Outlook 1 The Company expects to produce between 30,000 to 40,000 ounces 1 of gold in 2025. Extraction from Granite Creek underground is expected to range between 20,000 to 30,000 ounces 1 of gold, and the Company’s two residual heap leach operations are expected to contribute approximately 10,000 ounces of gold in 2025.
Initial Assessments covering the Company’s five gold projects were filed in March 2025, and outline three areas of growth expenditure over the next three years to support the advancement of the Company’s development plan. These growth expenditures which are discretionary and subject to available resources, ranked from highest priority are: (i) advancing permitting activities, (ii) feasibility studies, and (iii) development work at Archimedes underground. For 2025, the growth expenditures are expected to total between $40 million to $50 million.
Management is advancing its recapitalization plan to support the Company’s development plan on several fronts, and is in active discussions with several parties regarding a number of financing options including a senior lending facility, royalty sales, non-core asset sales (such as its FAD property), a working capital facility, as well as terming out the 2025 quarterly gold prepays. Further to the recapitalization plan, the Company restructured its March 31, 2025, gold prepay and silver deliveries and entered into a working capital facility, as described herein.
This outlook, including expected results and targets, is subject to various risks, uncertainties and assumptions, which may impact future performance and the Company’s ability to achieve the results and targets discussed in this section. Please refer to “Cautionary Statements on Forward Looking Statements” section. The Company may, but is under no obligation to, update this outlook depending on changes in metal prices and other factors.
New Gold & Silver Prepay Agreement & Working Capital Facility
On March 31, 2025 the Company entered into a new gold and silver prepay arrangement with National Bank of Canada (“National Bank”) under which National Bank purchased approximately 6,800 ounces of gold and 345,000 ounces of silver from the Company for delivery to National Bank by September 30, 2025 or earlier, upon an infusion of capital in line with the recapitalization plan.

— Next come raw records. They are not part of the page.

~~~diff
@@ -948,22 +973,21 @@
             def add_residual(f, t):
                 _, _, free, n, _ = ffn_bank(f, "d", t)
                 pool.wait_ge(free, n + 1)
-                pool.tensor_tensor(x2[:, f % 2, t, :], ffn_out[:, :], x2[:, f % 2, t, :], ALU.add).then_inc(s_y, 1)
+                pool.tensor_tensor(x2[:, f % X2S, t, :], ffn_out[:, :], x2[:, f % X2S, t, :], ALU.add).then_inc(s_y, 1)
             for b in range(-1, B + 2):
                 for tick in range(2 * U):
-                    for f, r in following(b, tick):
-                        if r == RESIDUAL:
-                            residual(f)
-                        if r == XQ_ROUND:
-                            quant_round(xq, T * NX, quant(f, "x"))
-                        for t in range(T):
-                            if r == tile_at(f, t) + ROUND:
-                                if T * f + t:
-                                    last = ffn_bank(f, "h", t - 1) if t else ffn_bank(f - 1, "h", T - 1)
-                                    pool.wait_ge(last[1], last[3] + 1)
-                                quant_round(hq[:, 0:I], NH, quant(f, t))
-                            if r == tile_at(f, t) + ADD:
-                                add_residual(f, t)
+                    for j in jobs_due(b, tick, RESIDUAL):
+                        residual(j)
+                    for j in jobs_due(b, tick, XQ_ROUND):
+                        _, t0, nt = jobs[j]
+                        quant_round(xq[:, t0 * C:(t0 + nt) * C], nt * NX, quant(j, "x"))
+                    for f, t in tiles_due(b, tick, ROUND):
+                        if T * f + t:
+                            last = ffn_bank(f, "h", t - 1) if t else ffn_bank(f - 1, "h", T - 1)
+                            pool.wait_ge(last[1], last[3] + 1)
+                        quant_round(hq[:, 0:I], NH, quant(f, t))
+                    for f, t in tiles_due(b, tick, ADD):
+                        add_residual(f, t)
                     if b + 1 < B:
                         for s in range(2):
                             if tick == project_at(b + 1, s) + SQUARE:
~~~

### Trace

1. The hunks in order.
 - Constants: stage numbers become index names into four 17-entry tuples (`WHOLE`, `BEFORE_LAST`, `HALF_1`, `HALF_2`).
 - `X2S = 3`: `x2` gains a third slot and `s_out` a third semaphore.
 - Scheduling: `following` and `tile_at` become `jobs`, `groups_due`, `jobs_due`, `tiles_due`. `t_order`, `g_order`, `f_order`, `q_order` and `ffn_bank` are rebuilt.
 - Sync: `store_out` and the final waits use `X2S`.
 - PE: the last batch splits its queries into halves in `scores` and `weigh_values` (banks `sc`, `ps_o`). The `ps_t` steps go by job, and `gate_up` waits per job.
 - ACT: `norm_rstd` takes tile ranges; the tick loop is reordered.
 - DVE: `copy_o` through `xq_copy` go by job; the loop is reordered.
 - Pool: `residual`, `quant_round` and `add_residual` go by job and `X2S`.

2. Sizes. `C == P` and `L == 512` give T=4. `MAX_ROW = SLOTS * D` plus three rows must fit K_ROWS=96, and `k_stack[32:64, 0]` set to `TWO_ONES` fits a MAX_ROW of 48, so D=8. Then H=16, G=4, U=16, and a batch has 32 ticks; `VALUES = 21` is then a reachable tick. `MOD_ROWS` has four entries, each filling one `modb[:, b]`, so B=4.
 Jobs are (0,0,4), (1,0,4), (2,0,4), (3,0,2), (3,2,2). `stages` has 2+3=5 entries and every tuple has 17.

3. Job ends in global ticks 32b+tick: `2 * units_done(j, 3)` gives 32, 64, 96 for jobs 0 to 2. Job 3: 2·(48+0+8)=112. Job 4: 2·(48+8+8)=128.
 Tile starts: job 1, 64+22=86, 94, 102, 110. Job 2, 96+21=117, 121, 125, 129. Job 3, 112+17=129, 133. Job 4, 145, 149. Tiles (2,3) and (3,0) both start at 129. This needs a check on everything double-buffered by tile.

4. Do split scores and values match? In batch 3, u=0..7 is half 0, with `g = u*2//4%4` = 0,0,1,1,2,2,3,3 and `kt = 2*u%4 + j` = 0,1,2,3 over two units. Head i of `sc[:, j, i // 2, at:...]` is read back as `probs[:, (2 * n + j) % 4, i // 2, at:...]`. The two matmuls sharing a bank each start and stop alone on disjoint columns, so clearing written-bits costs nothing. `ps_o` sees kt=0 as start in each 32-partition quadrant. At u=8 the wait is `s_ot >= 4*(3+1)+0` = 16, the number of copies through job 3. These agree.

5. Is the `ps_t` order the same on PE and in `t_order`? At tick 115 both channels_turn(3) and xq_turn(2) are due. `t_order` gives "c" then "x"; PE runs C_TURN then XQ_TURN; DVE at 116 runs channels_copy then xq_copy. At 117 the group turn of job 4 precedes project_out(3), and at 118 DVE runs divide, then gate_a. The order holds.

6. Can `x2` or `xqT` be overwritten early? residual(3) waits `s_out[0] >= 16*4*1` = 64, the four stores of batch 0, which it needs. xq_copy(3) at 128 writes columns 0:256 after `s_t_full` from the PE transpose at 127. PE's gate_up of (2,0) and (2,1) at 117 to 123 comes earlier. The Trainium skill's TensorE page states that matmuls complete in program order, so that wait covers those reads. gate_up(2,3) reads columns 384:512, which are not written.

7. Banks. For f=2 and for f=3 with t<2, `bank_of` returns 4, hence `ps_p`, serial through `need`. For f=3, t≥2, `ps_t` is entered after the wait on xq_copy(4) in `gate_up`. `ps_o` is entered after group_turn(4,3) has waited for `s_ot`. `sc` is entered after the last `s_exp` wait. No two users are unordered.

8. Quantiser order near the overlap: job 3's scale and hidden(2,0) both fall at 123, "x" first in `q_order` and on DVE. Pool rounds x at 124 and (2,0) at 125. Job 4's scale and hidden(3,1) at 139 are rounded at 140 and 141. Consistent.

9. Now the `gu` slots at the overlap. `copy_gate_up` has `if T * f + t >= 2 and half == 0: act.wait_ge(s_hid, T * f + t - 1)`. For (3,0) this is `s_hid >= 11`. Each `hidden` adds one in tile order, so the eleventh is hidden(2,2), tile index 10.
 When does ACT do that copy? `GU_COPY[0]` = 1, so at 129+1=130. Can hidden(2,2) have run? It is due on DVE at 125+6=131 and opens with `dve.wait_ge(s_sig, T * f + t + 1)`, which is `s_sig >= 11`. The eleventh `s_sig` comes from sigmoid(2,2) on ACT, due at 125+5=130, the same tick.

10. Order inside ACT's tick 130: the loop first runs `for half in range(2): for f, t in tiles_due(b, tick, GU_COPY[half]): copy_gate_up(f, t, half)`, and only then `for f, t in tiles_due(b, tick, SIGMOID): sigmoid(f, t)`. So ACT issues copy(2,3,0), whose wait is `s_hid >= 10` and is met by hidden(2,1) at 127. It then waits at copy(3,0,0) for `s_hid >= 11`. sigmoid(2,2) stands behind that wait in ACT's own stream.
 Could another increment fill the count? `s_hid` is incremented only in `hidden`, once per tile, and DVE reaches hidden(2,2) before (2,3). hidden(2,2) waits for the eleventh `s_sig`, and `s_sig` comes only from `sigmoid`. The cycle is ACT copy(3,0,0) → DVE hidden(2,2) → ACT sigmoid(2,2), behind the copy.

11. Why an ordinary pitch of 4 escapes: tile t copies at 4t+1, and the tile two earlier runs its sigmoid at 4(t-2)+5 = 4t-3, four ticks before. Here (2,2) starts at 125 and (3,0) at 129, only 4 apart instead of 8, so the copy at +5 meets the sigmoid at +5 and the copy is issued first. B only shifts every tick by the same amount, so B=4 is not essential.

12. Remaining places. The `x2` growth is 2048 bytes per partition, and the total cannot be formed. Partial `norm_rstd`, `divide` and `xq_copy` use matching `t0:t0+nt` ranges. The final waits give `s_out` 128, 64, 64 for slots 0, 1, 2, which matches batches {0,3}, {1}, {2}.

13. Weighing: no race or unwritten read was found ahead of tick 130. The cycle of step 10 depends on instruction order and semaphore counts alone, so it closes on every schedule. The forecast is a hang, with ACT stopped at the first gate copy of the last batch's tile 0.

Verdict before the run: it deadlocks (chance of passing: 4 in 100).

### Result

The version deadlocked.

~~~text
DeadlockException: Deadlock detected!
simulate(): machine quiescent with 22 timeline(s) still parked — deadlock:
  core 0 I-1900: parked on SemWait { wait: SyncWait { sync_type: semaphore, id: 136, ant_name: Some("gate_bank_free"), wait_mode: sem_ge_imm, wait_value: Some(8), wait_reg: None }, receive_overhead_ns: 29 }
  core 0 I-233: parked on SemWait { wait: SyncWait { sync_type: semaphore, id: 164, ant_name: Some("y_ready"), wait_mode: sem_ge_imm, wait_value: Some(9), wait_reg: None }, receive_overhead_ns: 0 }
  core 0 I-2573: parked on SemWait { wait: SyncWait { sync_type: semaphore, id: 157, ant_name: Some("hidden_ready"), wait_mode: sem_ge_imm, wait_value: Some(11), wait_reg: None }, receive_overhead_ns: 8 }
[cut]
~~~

The proceeds of this new prepay arrangement will be used to satisfy the March 31, 2025 gold and silver deliveries due to an affiliate of Orion Mine Finance under its respective Gold Prepay and Silver Purchase and sale agreements. The obligations under the prepay arrangement with National Bank are secured by the FAD project. In addition, the Company is finalizing a working capital facility with Auramet International, Inc. for up to $12 million, maturing in 12 months.